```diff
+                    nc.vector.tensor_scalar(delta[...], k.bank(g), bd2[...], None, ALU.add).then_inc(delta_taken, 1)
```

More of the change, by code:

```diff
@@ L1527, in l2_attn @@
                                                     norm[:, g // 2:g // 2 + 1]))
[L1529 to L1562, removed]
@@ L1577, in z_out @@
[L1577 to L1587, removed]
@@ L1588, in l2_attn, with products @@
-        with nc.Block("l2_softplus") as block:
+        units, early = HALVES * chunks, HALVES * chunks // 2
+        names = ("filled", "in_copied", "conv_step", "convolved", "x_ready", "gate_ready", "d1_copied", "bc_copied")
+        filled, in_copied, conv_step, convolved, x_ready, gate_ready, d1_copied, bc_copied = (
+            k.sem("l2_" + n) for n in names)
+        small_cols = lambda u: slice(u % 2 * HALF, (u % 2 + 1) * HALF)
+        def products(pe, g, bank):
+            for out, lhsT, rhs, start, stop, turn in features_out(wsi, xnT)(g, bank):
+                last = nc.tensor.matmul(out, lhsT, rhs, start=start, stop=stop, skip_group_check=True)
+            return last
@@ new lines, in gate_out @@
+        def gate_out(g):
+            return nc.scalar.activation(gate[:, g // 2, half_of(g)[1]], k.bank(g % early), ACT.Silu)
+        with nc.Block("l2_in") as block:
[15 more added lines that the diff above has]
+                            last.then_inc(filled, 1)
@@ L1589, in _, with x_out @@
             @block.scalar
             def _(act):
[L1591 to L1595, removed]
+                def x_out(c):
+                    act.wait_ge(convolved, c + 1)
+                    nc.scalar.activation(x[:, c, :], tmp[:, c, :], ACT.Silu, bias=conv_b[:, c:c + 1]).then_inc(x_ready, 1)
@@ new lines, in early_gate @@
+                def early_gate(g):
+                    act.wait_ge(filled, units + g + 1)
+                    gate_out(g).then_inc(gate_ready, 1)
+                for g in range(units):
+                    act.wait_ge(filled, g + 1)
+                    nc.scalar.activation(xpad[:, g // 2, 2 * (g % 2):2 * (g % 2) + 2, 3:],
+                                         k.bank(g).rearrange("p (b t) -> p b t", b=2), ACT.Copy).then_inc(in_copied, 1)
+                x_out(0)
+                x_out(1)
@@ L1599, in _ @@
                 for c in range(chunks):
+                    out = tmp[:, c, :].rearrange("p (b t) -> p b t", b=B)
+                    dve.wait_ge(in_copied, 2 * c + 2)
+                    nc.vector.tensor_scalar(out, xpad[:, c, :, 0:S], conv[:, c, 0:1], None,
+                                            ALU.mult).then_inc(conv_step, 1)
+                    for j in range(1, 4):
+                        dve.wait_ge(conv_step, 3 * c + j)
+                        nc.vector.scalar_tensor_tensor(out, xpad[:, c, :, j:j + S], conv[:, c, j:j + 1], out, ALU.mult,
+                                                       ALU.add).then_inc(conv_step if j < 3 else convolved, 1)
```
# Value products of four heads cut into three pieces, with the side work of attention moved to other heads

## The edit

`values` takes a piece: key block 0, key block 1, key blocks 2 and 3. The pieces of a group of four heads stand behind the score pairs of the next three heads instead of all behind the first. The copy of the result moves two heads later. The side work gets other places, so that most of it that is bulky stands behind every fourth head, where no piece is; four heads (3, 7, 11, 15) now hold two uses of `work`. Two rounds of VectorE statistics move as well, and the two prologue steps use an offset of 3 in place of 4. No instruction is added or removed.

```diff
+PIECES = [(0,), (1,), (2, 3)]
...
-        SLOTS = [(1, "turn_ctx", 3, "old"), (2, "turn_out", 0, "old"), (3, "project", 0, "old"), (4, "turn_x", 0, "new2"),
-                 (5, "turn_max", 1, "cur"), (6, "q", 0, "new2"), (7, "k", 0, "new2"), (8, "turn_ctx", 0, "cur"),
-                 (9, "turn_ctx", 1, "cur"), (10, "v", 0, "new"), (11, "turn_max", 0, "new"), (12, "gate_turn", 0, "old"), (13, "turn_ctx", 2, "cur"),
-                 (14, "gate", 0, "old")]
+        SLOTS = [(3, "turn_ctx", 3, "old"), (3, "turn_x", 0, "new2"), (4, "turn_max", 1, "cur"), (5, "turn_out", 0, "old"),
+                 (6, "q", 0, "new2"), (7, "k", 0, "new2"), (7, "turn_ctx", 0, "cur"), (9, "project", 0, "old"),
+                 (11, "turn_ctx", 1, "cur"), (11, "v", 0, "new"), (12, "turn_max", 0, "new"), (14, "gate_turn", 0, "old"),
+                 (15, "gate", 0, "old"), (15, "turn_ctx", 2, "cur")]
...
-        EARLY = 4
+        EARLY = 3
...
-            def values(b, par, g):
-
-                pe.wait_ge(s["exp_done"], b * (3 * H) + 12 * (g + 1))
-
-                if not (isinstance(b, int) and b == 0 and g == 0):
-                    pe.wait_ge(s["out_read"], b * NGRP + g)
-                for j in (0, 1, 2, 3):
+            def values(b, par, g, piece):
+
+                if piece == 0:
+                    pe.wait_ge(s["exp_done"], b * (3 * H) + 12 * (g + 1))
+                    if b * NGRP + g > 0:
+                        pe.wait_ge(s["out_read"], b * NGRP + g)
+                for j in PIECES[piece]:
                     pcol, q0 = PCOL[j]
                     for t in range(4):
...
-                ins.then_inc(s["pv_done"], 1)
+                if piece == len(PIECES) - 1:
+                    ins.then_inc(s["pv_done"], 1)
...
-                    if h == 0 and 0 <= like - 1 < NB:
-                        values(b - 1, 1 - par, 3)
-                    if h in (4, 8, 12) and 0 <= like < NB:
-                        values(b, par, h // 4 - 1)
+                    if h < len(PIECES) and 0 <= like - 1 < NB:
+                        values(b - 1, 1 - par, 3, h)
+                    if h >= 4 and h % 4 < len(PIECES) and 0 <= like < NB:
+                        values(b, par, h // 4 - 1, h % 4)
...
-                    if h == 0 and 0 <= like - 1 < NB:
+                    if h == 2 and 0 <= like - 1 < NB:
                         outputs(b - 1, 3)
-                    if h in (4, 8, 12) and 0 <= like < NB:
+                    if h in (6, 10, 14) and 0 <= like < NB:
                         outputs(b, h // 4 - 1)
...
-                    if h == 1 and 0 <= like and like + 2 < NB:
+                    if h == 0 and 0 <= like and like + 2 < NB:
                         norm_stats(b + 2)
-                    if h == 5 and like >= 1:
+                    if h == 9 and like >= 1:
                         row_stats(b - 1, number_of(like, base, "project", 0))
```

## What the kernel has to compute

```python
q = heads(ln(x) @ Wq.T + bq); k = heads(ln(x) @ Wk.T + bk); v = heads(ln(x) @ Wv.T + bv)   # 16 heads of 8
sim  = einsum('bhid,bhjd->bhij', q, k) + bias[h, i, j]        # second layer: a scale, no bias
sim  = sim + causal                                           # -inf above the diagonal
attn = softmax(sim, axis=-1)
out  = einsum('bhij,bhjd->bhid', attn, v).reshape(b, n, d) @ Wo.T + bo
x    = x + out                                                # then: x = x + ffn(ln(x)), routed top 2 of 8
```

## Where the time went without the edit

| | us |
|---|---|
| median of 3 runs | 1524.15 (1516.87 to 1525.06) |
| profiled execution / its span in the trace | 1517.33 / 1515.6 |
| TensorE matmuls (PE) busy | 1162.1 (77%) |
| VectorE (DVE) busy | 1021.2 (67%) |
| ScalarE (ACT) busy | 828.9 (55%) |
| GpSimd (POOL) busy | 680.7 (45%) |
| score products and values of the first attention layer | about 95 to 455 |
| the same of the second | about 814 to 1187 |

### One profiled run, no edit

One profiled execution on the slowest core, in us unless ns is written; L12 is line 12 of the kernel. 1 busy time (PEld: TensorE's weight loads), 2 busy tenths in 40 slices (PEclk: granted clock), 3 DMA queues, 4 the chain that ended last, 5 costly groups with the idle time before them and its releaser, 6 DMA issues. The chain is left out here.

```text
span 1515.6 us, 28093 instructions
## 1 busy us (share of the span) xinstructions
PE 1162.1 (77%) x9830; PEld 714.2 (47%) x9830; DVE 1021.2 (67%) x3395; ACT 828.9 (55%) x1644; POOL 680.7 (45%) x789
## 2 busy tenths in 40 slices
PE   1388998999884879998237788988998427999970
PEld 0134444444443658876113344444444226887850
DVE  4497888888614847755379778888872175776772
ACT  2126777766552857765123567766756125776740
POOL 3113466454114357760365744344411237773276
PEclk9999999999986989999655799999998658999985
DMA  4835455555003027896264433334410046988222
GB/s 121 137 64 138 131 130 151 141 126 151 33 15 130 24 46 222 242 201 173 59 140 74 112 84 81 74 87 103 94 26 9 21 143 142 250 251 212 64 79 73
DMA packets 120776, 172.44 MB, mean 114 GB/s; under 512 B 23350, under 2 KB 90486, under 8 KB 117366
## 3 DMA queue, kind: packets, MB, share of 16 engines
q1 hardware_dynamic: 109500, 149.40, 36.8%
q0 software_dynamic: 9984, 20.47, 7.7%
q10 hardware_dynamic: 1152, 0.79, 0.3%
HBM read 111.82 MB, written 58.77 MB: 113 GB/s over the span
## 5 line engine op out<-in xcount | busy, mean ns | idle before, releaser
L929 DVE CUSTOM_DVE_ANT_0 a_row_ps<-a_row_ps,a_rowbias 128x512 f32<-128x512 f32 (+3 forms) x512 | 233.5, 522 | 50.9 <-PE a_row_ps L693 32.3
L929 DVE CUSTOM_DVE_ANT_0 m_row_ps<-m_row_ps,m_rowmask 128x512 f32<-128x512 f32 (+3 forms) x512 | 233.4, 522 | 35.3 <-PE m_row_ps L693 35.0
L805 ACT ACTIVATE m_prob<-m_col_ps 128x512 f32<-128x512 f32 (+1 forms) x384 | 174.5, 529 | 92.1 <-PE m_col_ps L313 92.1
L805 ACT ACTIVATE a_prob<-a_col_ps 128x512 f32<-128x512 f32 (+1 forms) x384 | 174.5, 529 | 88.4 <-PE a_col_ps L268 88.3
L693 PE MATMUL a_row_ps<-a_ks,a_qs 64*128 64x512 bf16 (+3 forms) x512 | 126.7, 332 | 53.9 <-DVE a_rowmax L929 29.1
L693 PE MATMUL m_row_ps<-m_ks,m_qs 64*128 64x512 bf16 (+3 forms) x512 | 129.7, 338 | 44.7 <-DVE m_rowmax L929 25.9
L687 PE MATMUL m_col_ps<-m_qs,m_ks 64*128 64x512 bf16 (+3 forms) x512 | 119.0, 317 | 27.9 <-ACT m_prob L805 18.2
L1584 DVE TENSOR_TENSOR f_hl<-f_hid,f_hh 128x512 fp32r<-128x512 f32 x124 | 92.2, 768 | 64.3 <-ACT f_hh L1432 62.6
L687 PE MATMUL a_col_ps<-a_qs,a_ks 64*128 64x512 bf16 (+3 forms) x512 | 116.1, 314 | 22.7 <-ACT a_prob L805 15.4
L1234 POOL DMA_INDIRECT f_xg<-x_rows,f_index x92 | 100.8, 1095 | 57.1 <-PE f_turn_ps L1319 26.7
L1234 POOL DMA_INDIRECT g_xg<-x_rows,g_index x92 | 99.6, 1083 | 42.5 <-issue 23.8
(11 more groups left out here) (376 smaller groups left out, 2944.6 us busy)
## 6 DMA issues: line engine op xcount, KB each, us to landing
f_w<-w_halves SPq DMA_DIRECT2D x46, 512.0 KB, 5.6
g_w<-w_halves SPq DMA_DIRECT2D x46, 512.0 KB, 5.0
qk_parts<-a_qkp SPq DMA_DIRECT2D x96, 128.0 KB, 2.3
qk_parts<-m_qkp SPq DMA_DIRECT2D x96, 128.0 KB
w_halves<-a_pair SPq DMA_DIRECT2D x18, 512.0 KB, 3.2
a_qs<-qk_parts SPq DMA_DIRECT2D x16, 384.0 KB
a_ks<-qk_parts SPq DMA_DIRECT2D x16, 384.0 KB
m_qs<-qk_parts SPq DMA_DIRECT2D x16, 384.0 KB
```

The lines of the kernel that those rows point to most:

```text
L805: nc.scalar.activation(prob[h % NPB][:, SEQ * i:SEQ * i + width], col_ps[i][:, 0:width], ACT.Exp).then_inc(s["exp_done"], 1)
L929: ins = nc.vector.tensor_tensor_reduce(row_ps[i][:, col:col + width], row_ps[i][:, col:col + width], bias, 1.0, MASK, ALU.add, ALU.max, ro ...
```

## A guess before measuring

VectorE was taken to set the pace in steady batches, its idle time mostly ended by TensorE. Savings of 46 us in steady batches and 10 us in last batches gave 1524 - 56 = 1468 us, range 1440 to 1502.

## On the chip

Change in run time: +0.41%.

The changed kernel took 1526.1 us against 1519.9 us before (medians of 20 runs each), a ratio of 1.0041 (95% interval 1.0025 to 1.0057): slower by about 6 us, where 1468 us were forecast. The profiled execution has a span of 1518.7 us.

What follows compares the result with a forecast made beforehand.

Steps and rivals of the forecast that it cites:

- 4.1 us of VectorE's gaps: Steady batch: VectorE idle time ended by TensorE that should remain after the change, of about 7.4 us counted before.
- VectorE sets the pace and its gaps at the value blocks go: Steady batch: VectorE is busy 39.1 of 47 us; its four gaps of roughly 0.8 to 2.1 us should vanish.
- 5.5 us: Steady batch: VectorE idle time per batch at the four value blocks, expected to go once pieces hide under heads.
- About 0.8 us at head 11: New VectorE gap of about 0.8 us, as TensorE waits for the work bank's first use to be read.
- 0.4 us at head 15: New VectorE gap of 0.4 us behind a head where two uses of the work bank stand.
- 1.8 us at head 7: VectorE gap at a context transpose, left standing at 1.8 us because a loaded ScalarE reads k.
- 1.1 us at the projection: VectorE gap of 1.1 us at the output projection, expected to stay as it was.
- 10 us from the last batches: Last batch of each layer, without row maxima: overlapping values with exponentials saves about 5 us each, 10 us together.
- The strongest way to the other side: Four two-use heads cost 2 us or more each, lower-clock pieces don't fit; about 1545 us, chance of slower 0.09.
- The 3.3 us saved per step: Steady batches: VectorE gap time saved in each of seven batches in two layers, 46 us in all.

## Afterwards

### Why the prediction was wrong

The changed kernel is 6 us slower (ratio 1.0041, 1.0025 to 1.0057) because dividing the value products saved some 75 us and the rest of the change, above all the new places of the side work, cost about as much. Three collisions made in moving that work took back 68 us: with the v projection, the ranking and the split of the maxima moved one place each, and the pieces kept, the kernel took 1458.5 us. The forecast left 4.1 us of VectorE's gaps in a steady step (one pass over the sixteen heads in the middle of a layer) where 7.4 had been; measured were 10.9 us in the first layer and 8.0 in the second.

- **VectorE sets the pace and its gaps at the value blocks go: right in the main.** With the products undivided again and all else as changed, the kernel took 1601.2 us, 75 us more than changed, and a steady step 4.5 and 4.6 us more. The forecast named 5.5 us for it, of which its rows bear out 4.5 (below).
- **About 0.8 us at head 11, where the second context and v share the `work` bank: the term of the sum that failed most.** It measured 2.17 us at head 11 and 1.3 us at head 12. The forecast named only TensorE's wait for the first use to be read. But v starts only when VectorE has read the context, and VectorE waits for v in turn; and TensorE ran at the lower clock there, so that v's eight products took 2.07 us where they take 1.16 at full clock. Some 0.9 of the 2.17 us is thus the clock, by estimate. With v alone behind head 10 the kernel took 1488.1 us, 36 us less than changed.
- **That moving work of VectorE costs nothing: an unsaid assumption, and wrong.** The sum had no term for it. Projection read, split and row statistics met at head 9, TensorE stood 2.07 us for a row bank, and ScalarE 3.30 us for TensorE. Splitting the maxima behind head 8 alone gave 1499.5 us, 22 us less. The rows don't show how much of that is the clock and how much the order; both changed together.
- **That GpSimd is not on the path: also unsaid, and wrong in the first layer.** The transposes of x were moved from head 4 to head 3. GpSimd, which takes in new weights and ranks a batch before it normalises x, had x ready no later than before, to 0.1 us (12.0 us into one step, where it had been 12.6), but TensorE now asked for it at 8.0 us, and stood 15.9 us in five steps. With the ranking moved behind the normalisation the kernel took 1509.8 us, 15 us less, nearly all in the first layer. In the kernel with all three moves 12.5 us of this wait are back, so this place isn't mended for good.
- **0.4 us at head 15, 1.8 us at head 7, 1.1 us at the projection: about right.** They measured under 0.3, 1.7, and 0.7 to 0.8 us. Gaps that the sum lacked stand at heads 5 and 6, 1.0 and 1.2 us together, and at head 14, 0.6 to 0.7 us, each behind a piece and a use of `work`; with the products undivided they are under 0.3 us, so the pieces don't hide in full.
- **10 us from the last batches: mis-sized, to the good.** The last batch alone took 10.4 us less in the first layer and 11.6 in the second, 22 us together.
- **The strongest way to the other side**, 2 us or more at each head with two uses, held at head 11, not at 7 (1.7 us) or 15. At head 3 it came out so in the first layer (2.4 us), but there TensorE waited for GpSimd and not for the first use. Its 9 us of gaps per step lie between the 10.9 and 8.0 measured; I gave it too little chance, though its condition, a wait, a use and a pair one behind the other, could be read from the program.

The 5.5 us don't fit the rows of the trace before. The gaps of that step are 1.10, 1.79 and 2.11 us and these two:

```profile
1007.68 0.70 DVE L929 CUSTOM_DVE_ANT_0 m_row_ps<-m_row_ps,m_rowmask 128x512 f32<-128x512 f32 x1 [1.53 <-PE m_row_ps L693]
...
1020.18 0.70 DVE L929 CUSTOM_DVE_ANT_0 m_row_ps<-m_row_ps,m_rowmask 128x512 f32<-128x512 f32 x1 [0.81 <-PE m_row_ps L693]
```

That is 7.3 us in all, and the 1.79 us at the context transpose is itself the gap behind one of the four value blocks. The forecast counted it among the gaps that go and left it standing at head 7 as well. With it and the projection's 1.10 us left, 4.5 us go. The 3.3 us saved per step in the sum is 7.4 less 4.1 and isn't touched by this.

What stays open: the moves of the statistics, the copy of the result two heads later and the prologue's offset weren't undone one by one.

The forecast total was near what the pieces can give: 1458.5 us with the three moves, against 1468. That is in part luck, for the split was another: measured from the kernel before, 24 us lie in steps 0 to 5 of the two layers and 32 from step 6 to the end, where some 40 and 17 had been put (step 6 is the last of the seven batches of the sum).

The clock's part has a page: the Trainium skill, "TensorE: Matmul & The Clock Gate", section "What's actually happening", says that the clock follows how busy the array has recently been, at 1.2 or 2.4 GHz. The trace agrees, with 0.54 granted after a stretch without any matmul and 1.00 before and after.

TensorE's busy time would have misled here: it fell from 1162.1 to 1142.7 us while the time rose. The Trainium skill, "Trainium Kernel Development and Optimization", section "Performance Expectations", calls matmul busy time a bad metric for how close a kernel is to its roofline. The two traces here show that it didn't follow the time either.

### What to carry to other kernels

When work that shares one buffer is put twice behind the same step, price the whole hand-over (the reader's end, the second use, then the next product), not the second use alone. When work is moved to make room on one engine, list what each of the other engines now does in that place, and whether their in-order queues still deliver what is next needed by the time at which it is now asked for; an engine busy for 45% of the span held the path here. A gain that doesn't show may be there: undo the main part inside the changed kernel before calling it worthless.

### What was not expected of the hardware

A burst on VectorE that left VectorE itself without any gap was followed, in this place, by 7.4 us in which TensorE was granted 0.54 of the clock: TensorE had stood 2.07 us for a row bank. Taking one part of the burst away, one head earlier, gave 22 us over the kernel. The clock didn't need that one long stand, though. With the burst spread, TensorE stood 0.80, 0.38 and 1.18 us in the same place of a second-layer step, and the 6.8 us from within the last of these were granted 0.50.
----------
What you have to do |
Lines with "convolved" in the records: how many are there? Give only the number.

Exercise output |
4